Yes, I will change my coding and maybe publish any other version on AMO
again. But till than I won't leave some buggy outdated version at this
site, only because the coding standards had been different one year ago.
The released AMO-version was worse than the current one, because beside
the rightfully critisized coding-crap it also contained some already
fixed bugs. There was even after asking no chance for me to publish this
version, nothing happens if the code does not fit the required schema.
The only option for me was to remove it from AMO. And thats what I did.
Nice regards, Rene
On Sun, 02 Oct 2011 16:31:31 -0700, Kent James wrote:
> Looking at your blog entry, it seems to me that what you are saying
> is that you release software with bugs that need immediate fixes, and
> the 1-2 week process to turnaround the review of the bugfix is not
> acceptable to you.
not that I like it to be that way, but thats the reality. I am not able
to test this addon with every software selection outside, and therefore
the problems on some setups are often found just at the day the software
is released to the majority of users. And it's not the beta-phase which
is missing, it's just that there is a difference between the few
beta-testing users and the whole user-group.
The only way to prevent this might be a straighter following of the
Thunderbird/Seamonkey development (check every commit for relevance),
probably combined with cleaner thinking and pogramming, which is for
different reasons not possible for me. I try it as much as I can, but
the reality stays different - the bug-reports are coming just after I
release a version. Therefore I require some immediate update-channel,
one week to react to a minore but ugly problem is to slow for me (and
the code-change is mostly minimal anyway).
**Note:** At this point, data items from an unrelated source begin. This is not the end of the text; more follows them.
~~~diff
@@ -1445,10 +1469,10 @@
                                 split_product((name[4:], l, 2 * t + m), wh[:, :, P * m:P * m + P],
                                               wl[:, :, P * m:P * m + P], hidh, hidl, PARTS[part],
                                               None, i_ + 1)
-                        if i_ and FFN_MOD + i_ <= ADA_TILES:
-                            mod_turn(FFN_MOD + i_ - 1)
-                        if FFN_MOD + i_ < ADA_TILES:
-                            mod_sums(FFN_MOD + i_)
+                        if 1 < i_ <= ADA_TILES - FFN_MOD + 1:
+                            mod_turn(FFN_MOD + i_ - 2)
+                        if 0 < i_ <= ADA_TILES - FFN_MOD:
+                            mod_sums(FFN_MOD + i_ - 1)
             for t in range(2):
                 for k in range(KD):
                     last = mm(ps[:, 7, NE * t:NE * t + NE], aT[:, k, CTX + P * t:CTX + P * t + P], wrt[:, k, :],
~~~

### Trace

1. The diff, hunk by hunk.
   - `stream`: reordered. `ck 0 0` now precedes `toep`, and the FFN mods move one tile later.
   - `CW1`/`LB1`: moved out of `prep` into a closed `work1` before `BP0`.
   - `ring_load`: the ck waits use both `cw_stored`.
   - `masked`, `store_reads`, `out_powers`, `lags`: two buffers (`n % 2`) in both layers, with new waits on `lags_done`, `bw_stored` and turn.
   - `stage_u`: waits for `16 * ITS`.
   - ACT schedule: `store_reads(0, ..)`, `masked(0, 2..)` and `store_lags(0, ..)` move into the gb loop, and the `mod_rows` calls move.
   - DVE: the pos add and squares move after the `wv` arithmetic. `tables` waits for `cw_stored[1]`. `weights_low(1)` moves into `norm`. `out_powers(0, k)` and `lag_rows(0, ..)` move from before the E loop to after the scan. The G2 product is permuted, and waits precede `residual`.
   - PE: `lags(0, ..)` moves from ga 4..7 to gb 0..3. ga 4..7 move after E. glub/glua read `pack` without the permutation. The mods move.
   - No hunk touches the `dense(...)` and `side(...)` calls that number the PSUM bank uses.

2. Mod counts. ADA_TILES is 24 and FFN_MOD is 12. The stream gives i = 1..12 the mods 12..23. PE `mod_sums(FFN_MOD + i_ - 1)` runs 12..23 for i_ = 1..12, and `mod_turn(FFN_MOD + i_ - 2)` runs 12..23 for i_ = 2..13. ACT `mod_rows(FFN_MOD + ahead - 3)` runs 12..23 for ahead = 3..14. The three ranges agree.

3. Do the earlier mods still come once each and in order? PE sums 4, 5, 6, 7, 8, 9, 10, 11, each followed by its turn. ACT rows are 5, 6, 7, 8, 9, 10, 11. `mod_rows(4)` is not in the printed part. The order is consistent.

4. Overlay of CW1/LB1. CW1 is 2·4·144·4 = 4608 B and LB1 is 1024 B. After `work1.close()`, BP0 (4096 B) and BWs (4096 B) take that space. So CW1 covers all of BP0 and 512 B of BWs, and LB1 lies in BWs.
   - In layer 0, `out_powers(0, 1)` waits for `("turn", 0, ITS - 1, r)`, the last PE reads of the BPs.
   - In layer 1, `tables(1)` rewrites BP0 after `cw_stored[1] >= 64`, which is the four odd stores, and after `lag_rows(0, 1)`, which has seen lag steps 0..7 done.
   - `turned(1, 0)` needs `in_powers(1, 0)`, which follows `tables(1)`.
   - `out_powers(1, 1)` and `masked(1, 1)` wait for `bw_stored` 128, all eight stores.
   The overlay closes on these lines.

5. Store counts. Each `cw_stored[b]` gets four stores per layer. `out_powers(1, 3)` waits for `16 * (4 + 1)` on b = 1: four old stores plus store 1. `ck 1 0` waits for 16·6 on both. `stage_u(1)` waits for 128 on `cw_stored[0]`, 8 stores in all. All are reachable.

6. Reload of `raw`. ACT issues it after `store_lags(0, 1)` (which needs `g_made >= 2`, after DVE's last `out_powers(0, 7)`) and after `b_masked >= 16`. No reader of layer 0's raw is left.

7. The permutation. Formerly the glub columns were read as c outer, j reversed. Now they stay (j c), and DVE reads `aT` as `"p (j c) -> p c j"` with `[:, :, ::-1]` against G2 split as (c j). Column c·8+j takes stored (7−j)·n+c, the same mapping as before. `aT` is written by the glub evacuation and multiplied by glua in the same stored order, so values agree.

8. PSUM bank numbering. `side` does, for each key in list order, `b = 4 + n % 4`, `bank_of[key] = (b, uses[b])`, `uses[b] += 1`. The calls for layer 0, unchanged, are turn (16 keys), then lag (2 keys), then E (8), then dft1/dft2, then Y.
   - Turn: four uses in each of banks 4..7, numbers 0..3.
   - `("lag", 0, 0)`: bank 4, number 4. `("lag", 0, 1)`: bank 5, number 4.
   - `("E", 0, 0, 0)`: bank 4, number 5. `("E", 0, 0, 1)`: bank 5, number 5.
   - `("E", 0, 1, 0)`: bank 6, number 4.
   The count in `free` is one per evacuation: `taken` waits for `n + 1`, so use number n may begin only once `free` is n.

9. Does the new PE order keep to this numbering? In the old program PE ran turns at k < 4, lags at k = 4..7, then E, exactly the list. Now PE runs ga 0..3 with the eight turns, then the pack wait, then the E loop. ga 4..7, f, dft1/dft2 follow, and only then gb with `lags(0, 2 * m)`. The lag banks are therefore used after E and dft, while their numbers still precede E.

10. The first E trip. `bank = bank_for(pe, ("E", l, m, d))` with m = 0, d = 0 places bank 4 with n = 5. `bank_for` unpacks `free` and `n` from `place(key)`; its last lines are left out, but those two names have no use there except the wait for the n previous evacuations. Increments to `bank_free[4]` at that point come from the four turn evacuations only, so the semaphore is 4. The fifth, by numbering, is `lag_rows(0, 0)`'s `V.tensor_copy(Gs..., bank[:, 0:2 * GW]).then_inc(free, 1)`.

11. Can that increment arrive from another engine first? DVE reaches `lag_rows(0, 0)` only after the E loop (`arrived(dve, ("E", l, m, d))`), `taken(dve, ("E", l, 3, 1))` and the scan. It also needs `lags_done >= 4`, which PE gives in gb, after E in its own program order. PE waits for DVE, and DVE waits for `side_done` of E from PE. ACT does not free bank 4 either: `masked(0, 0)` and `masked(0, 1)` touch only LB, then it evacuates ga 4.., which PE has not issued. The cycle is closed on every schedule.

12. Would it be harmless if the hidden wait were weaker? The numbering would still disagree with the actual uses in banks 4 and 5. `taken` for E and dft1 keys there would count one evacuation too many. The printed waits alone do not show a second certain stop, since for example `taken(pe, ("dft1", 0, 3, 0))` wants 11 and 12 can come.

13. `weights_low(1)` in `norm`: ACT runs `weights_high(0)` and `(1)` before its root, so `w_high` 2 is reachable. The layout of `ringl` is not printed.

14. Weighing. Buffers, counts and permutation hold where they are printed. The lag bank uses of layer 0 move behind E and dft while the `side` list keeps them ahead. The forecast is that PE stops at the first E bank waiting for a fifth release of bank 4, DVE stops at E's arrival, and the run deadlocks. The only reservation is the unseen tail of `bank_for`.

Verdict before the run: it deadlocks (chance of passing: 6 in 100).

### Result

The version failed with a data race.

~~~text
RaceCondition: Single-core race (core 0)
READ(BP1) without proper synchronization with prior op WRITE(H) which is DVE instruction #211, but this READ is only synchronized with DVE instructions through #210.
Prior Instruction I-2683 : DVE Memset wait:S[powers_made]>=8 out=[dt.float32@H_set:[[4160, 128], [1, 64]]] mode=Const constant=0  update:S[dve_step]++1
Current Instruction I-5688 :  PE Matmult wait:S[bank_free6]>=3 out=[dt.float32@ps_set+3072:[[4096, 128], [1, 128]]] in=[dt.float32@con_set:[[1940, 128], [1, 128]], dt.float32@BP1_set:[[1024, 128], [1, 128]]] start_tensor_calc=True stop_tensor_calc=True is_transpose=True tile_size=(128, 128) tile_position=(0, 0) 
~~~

> You need to understand that an addon has tremendous power to allow
> insecure access to a user's machine, so installing an addon is a lot
> like installing a new program in your machine.
I am aware of this fact.
On Mon, 03 Oct 2011 09:34:10 +0800, Philip Chee wrote:
> On Sun, 02 Oct 2011 16:31:31 -0700, Kent James wrote:
>> Looking at your blog entry, it seems to me that what you are saying
>> is
>> that you release software with bugs that need immediate fixes, and
>> the
>> 1-2 week process to turnaround the review of the bugfix is not
>> acceptable to you.
>> ...
>
> He is saying that he only has time to do the changes suggested by
> addon
> editors on his trunk development line and his latest release. His
> supported "branches" are feature frozen and he only does bugfix
> updates
> for those branches. He doesn't have time to do stylistic rewrites on
> his
> feature frozen branches. Perhaps you would like to volunteer to be a
> release driver for his LTS branches?
and thats the second point. To release better software and prevent
those issues with different software setups, I removed
backward-compatibility (and the related code) from the recent branch.
And because it was stable as it was, I disagreed in the requirement to
change the code of this stable release.
But anyway, for me removing the addon from AMO was the only way, and it
seemed to be the right one. The extension is probably not good enough
for AMO, and it's better if it does not have the 'tested by
AMO'-impression. And I won't blame the reviewers for there work, I just
expect that if some version was accepted for some Thunderbird/Seamonkey
release, than it is not clever to change the requirements for that
version (and for those Thunderbird/Seamonkey releases) later. Old
Thunderbird/Seamonkey's code won't fulfill the requirements too.